> Exercise details:
Produce an exact transcript of all the records.

******************************

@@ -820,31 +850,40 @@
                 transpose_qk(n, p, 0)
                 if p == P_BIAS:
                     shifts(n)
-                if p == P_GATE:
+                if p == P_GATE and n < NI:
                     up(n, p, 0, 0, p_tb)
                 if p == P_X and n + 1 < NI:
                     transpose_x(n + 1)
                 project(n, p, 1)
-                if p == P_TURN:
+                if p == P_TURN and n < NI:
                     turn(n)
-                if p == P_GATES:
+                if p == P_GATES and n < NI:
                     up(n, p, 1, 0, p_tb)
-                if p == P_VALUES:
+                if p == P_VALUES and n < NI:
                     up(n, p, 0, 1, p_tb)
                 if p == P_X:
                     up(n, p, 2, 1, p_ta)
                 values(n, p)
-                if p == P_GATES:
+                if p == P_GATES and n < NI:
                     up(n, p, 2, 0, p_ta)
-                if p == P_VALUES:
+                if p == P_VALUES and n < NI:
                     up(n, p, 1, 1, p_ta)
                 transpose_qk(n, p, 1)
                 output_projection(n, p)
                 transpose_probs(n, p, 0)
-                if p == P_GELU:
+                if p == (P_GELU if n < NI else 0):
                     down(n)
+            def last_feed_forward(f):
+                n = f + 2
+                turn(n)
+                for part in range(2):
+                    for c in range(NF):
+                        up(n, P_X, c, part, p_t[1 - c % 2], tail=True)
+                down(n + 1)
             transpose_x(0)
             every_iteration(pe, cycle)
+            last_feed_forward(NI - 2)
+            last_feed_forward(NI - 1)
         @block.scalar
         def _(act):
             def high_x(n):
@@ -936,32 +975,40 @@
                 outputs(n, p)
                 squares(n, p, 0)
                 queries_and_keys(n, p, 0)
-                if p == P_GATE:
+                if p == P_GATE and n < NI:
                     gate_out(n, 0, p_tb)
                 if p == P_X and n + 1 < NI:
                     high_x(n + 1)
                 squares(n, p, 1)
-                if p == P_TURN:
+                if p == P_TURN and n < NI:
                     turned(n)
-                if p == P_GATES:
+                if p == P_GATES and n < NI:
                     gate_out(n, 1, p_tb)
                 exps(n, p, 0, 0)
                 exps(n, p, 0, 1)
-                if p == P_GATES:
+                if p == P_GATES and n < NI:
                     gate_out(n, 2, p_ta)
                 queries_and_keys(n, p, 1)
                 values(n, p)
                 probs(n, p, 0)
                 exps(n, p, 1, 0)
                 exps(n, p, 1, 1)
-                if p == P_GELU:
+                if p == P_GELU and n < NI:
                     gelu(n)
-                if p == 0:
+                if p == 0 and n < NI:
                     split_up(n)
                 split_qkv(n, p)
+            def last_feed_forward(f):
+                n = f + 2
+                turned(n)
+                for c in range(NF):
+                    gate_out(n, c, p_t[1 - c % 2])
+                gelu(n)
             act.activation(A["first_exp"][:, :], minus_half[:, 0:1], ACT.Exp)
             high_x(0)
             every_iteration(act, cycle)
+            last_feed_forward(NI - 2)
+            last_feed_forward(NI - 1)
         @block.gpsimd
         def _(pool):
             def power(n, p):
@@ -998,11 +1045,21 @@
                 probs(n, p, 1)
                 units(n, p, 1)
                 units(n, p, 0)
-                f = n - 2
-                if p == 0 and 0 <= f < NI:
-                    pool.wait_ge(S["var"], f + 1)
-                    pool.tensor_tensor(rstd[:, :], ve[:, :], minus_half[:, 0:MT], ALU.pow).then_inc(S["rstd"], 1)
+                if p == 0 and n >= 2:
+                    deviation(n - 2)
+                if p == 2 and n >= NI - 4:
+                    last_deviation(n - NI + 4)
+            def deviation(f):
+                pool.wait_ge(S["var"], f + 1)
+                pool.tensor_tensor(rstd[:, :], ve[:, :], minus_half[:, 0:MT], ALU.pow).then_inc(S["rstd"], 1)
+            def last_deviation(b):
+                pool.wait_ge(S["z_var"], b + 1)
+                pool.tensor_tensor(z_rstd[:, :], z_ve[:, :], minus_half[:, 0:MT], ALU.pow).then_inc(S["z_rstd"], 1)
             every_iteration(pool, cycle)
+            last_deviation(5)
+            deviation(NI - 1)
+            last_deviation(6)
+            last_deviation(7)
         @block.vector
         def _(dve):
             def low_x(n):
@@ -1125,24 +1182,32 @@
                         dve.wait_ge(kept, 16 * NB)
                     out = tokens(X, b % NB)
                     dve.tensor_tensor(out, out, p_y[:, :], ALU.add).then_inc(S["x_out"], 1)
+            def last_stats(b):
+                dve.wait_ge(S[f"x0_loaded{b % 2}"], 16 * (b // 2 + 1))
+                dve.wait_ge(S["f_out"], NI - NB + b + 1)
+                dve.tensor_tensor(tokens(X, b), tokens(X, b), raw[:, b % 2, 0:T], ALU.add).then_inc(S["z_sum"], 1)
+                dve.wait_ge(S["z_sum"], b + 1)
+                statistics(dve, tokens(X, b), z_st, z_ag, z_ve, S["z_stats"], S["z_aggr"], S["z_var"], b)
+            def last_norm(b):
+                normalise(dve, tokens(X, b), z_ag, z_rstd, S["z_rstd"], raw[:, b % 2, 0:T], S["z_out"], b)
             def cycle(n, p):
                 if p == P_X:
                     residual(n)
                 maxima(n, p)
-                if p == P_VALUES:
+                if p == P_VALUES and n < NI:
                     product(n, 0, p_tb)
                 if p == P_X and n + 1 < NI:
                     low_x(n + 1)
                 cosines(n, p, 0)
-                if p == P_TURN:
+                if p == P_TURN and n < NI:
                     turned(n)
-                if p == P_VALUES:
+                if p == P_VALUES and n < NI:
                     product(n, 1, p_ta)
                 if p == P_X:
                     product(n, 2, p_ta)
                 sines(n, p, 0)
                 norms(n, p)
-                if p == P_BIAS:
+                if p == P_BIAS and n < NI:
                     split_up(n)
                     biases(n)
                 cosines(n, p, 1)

******************************

> Response to the task:
@@ -820,31 +850,40 @@
                 transpose_qk(n, p, 0)
                 if p == P_BIAS:
                     shifts(n)
-                if p == P_GATE:
+                if p == P_GATE and n < NI:
                     up(n, p, 0, 0, p_tb)
                 if p == P_X and n + 1 < NI:
                     transpose_x(n + 1)
                 project(n, p, 1)
-                if p == P_TURN:
+                if p == P_TURN and n < NI:
                     turn(n)
-                if p == P_GATES:
+                if p == P_GATES and n < NI:
                     up(n, p, 1, 0, p_tb)
-                if p == P_VALUES:
+                if p == P_VALUES and n < NI:
                     up(n, p, 0, 1, p_tb)
                 if p == P_X:
                     up(n, p, 2, 1, p_ta)
                 values(n, p)
-                if p == P_GATES:
+                if p == P_GATES and n < NI:
                     up(n, p, 2, 0, p_ta)
-                if p == P_VALUES:
+                if p == P_VALUES and n < NI:
                     up(n, p, 1, 1, p_ta)
                 transpose_qk(n, p, 1)
                 output_projection(n, p)
                 transpose_probs(n, p, 0)
-                if p == P_GELU:
+                if p == (P_GELU if n < NI else 0):
                     down(n)
+            def last_feed_forward(f):
+                n = f + 2
+                turn(n)
+                for part in range(2):
+                    for c in range(NF):
+                        up(n, P_X, c, part, p_t[1 - c % 2], tail=True)
+                down(n + 1)
             transpose_x(0)
             every_iteration(pe, cycle)
+            last_feed_forward(NI - 2)
+            last_feed_forward(NI - 1)
         @block.scalar
         def _(act):
             def high_x(n):
@@ -936,32 +975,40 @@
                 outputs(n, p)
                 squares(n, p, 0)
                 queries_and_keys(n, p, 0)
-                if p == P_GATE:
+                if p == P_GATE and n < NI:
                     gate_out(n, 0, p_tb)
                 if p == P_X and n + 1 < NI:
                     high_x(n + 1)
                 squares(n, p, 1)
-                if p == P_TURN:
+                if p == P_TURN and n < NI:
                     turned(n)
-                if p == P_GATES:
+                if p == P_GATES and n < NI:
                     gate_out(n, 1, p_tb)
                 exps(n, p, 0, 0)
                 exps(n, p, 0, 1)
-                if p == P_GATES:
+                if p == P_GATES and n < NI:
                     gate_out(n, 2, p_ta)
                 queries_and_keys(n, p, 1)
                 values(n, p)
                 probs(n, p, 0)
                 exps(n, p, 1, 0)
                 exps(n, p, 1, 1)
-                if p == P_GELU:
+                if p == P_GELU and n < NI:
                     gelu(n)
-                if p == 0:
+                if p == 0 and n < NI:
                     split_up(n)
                 split_qkv(n, p)
+            def last_feed_forward(f):
+                n = f + 2
+                turned(n)
+                for c in range(NF):
+                    gate_out(n, c, p_t[1 - c % 2])
+                gelu(n)
             act.activation(A["first_exp"][:, :], minus_half[:, 0:1], ACT.Exp)
             high_x(0)
             every_iteration(act, cycle)
+            last_feed_forward(NI - 2)
+            last_feed_forward(NI - 1)
         @block.gpsimd
         def _(pool):
             def power(n, p):
@@ -998,11 +1045,21 @@
                 probs(n, p, 1)
                 units(n, p, 1)
                 units(n, p, 0)
-                f = n - 2
-                if p == 0 and 0 <= f < NI:
-                    pool.wait_ge(S["var"], f + 1)
-                    pool.tensor_tensor(rstd[:, :], ve[:, :], minus_half[:, 0:MT], ALU.pow).then_inc(S["rstd"], 1)
+                if p == 0 and n >= 2:
+                    deviation(n - 2)
+                if p == 2 and n >= NI - 4:
+                    last_deviation(n - NI + 4)
+            def deviation(f):
+                pool.wait_ge(S["var"], f + 1)
+                pool.tensor_tensor(rstd[:, :], ve[:, :], minus_half[:, 0:MT], ALU.pow).then_inc(S["rstd"], 1)
+            def last_deviation(b):
+                pool.wait_ge(S["z_var"], b + 1)
+                pool.tensor_tensor(z_rstd[:, :], z_ve[:, :], minus_half[:, 0:MT], ALU.pow).then_inc(S["z_rstd"], 1)
             every_iteration(pool, cycle)
+            last_deviation(5)
+            deviation(NI - 1)
+            last_deviation(6)
+            last_deviation(7)
         @block.vector
         def _(dve):
             def low_x(n):
@@ -1125,24 +1182,32 @@
                         dve.wait_ge(kept, 16 * NB)
                     out = tokens(X, b % NB)
                     dve.tensor_tensor(out, out, p_y[:, :], ALU.add).then_inc(S["x_out"], 1)
+            def last_stats(b):
+                dve.wait_ge(S[f"x0_loaded{b % 2}"], 16 * (b // 2 + 1))
+                dve.wait_ge(S["f_out"], NI - NB + b + 1)
+                dve.tensor_tensor(tokens(X, b), tokens(X, b), raw[:, b % 2, 0:T], ALU.add).then_inc(S["z_sum"], 1)
+                dve.wait_ge(S["z_sum"], b + 1)
+                statistics(dve, tokens(X, b), z_st, z_ag, z_ve, S["z_stats"], S["z_aggr"], S["z_var"], b)
+            def last_norm(b):
+                normalise(dve, tokens(X, b), z_ag, z_rstd, S["z_rstd"], raw[:, b % 2, 0:T], S["z_out"], b)
             def cycle(n, p):
                 if p == P_X:
                     residual(n)
                 maxima(n, p)
-                if p == P_VALUES:
+                if p == P_VALUES and n < NI:
                     product(n, 0, p_tb)
                 if p == P_X and n + 1 < NI:
                     low_x(n + 1)
                 cosines(n, p, 0)
-                if p == P_TURN:
+                if p == P_TURN and n < NI:
                     turned(n)
-                if p == P_VALUES:
+                if p == P_VALUES and n < NI:
                     product(n, 1, p_ta)
                 if p == P_X:
                     product(n, 2, p_ta)
                 sines(n, p, 0)
                 norms(n, p)
-                if p == P_BIAS:
+                if p == P_BIAS and n < NI:
                     split_up(n)
                     biases(n)
                 cosines(n, p, 1)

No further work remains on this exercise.